Photo by Mary Knox Merrill.

As a kid, Matthew Cournoyer volunteered with his father at a food bank near his home in Cranston, Rhode Island, an experience that sparked a passion for community engagement. At Northeastern, he continued to pursue public service through experiential opportunities and volunteer work.

Now his commitment has been nationally recognized. Cournoyer was recently named a 2011 Truman Scholar, a prestigious honor that recognizes students with exceptional leadership potential who are committed to careers in government, the nonprofit sector, or other public service.

“I’m honored to be selected,” said Cournoyer, a junior and political science major. “I have a strong interest in continuing a career in public service, and the opportunities associated with this scholarship are very exciting.”

Cournoyer was one of 60 winners nationwide from more than 600 nominees. The award, sponsored by the Harry S. Truman Scholarship Foundation, provides up to $30,000 for graduate study.
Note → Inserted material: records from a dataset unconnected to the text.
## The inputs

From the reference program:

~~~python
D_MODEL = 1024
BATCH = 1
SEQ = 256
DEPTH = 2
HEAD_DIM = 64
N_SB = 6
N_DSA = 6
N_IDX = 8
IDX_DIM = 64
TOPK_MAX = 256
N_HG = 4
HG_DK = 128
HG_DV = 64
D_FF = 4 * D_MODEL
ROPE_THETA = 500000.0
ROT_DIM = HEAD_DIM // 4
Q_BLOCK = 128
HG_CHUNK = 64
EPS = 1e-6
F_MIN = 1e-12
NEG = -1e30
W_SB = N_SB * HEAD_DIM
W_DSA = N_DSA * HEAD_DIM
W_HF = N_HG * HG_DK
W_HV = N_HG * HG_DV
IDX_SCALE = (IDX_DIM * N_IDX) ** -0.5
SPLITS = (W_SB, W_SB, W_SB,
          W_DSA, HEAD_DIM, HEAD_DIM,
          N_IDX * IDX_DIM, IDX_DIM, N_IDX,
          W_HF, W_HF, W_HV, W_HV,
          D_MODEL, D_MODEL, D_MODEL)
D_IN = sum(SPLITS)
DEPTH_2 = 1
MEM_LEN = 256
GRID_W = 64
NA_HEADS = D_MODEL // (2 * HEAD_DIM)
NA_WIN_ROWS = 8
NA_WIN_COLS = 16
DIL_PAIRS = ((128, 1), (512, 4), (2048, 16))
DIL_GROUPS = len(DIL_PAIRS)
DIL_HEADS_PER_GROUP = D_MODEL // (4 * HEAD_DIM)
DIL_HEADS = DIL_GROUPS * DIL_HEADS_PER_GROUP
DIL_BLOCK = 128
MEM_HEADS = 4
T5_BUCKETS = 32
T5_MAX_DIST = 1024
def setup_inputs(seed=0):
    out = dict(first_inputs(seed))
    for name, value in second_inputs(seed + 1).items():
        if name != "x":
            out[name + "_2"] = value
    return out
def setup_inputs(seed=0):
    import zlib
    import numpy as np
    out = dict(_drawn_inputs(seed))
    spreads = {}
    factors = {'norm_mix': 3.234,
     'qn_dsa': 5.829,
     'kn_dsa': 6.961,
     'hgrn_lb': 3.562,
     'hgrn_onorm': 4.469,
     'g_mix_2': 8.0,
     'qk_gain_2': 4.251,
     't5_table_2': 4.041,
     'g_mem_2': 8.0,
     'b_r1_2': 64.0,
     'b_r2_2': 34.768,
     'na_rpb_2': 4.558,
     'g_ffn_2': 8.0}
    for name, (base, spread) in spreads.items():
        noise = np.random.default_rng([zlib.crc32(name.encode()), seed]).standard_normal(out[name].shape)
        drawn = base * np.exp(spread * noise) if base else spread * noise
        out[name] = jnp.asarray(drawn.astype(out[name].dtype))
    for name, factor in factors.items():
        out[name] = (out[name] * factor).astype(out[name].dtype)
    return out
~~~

Cournoyer’s accomplishments at Northeastern are impressive. In 2009, he cofounded the NU Political Review, a student-run magazine he hopes will “enrich the political dialogue on campus.” He is also a past president of the United Nations Association of Northeastern and current secretary-general of the National University Model Arab League.
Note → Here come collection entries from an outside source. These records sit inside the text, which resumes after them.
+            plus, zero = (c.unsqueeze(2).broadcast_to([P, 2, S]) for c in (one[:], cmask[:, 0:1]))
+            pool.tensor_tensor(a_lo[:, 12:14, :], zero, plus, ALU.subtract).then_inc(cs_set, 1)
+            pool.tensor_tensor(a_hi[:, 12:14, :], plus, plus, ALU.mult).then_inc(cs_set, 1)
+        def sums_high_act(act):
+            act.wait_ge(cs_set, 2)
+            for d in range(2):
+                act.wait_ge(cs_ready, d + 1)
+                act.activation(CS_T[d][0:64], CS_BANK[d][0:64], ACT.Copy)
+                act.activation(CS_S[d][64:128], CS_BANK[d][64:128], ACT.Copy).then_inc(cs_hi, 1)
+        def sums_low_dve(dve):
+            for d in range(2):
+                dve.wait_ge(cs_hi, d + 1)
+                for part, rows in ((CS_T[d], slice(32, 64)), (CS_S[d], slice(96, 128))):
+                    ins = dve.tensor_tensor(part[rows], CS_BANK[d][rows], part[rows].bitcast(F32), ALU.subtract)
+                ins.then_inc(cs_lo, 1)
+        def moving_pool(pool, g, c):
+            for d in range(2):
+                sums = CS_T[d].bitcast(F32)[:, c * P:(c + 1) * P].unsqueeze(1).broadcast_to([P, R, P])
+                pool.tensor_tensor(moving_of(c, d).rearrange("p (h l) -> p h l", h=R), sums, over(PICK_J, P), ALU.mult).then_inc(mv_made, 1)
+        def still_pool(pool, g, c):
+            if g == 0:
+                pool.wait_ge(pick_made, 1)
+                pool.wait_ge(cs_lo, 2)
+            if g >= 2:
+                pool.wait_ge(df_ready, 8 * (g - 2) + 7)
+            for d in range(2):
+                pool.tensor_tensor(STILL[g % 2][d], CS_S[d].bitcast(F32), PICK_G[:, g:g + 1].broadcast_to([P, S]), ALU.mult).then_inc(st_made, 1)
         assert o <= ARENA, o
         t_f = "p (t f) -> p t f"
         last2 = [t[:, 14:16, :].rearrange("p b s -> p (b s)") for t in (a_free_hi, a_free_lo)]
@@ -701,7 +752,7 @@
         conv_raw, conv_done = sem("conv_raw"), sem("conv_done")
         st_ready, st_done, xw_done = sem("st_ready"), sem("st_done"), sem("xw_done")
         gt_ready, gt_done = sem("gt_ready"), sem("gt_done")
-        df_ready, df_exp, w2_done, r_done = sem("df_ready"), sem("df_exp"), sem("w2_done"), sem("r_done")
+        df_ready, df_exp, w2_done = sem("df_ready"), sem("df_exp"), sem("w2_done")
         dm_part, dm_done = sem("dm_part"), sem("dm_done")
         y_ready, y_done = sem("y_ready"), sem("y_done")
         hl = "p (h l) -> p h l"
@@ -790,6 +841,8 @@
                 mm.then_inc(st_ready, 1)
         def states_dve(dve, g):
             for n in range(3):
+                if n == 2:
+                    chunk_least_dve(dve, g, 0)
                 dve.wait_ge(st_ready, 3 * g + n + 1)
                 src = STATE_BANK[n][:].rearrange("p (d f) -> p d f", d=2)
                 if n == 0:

In addition, Cournoyer’s experiential education opportunities include a 10-day fellowship in Saudi Arabia learning about Saudi culture, as well as co-ops in U.S. Sen. Jack Reed’s office and the Rhode Island Emergency Management Agency — where he helped develop the Rhode Island Partnership for Community Resiliency initiative, which brings together public and private sector partners to share information, resources, and best practices regarding disaster planning.

Cournoyer has been particularly focused on housing issues. For the public policy proposal required for his lengthy Truman Scholarship application, Cournoyer outlined a public-private partnership model in which companies could receive tax credits as an incentive to offer low- to middle-income workers housing benefits, such as down payment assistance and rental subsidies. In addition, as part of a community-based research practicum at Northeastern, he collaborated on a student report analyzing a Massachusetts-funded homelessness prevention program.
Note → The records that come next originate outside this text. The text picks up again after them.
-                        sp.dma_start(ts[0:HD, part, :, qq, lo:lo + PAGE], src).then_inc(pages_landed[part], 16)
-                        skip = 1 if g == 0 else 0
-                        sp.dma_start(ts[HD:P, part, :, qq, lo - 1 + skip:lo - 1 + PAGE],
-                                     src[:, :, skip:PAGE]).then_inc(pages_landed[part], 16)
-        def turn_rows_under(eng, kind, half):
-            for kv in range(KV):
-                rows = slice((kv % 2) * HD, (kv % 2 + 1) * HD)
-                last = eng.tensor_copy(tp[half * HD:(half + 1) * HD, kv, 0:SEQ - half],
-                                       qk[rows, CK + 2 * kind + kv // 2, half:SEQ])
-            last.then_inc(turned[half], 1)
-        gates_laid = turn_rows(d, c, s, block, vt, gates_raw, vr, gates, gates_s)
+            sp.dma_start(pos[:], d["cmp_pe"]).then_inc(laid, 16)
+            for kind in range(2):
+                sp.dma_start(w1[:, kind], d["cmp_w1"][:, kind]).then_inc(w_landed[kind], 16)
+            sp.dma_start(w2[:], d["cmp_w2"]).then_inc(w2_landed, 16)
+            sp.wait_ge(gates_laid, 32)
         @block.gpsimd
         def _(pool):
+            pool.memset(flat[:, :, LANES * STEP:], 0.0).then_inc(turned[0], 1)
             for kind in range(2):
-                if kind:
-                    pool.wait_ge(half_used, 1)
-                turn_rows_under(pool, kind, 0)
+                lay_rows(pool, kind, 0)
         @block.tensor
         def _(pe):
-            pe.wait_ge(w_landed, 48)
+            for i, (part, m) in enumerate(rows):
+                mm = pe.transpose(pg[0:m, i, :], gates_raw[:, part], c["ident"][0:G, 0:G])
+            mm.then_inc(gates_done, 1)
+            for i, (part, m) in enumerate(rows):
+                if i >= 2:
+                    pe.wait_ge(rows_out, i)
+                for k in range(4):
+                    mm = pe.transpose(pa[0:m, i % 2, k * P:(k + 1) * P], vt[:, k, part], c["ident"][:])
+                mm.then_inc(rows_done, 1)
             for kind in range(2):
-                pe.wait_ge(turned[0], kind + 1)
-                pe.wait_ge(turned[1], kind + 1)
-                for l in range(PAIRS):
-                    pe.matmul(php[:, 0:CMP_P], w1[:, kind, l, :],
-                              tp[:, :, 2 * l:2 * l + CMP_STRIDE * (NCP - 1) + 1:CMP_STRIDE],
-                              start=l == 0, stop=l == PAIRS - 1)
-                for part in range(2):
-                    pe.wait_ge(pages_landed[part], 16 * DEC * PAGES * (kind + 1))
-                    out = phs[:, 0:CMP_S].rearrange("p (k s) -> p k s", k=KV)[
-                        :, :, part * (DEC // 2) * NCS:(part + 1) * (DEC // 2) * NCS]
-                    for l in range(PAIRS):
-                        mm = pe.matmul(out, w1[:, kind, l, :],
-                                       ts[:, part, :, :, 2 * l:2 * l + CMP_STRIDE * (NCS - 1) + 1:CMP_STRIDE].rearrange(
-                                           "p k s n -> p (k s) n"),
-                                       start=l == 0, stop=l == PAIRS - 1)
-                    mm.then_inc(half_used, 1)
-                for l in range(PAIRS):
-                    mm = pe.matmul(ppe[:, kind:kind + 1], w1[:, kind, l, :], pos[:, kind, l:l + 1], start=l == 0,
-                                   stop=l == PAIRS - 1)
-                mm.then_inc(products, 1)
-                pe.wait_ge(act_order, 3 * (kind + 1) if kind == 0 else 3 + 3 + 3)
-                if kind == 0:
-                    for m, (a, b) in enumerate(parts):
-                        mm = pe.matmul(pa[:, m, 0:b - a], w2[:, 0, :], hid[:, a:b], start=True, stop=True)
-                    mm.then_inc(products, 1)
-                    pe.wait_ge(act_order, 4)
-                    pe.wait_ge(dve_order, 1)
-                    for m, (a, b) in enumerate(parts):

“This is an extremely competitive award, and Matt certainly earned it,” said Bruce Wallin, an associate professor of political science who oversees Truman Scholarship applications from Northeastern students. “He’s exhibited strong leadership qualities at Northeastern, his academic achievements are extensive, and he’s done a lot of volunteer work.”

Cournoyer said participating in both global experiences and local volunteer work while at Northeastern has had a significant impact on his education. “It’s important to be engaged in the community where you live,” he said, “but also to realize that you’re part of a larger global community.”

In the future, Cournoyer intends to pursue a degree in public interest or social justice law, and said he wants to promote economic opportunities for people in need, particularly those in urban communities.